Measuring > 8A using the PerkinElmer Lambda 1050 UV/Vis/NIR Spectrometer
Introduction
The PerkinElmer Lambda 1050 is a state of the art research UV/Vis/NIR spectrometer utilizing 3D (three detector) technology. Because the Lambda 1050 incorporates holographic gratings in a true Littrow double monochromator design, the stray radiation level is specified at < 0.00007 %T in the UV/Vis range. Because the amount of stray radiation limits the dynamic range of a spectrometer, the ultra-low stray light level of the Lambda 1050 allows the instrument dynamic range to be specified to 8A. High absorbance measurements to 8A require reference beam attenuation, a process where neutral density screens are inserted in the reference beam path to help balance the sample and reference beam energies when high absorbance samples are being measured.

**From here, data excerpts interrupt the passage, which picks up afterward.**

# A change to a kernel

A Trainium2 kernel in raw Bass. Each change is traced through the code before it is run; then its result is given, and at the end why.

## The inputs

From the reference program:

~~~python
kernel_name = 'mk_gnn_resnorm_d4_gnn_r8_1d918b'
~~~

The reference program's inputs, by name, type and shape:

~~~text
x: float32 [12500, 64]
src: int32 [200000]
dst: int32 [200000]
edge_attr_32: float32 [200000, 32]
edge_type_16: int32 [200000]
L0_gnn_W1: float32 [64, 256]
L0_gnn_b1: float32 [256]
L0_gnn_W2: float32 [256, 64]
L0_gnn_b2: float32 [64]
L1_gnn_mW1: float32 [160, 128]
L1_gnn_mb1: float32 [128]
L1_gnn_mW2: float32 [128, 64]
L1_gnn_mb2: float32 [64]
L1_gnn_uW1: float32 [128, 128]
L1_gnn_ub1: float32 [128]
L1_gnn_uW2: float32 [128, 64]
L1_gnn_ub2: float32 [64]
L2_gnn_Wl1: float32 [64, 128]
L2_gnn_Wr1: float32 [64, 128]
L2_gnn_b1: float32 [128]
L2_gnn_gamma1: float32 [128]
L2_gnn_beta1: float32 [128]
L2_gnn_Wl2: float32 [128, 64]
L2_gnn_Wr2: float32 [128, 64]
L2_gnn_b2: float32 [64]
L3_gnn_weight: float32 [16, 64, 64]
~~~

Reference beam attenuation will improve the signal-to-noise levels when high absorbance samples are measured. The capability to measure to 8A is incorporated in the Lambda 1050 by the inclusion of automated sample/reference beam attenuator screens. The neutral density screens included allow attenuation levels of 1%T (2A) and 0.1 %T (3A) to be programmed in the method. When required, the screens will be automatically inserted in the sample or reference beam paths, or both. The 1%T attenuator works well with sample up to 5-6A, and the 0.1%T attenuator works well when sample absorbance reaches 6-8A range. Though the Lambda 1050 is specified to 8A, valid data can be acquired in the 8-10A range as long as certain procedures are followed. The instrument’s parameters need to be optimized for wide bandpasses, slow scan speeds (high integration times), enable dark current (0%T) correction, and the use of supplemental reference beam attenuation. Discussed in this application note are the proper procedures for acquiring absorbance data >8A. A bandpass filter with out of band blocking specified at grater that 8A will be used as an example. A PerkinElmer Lambda 1050 (S/N 1050L1109146) was used for measurements.
Experimental
MicroCoatings™ 337 nm bandpass filter was used an as example. This filter is pictured in Figure 1.
This filter is specified with an out of band blocking greater than 8A. The filter is a sandwich type, with one side mirrored, the other side a glass surface. For measurements, the glass side surface was inserted to face the beam. A standard solid sample holder (PE # B0080822) was used to hold the filter properly in the beam.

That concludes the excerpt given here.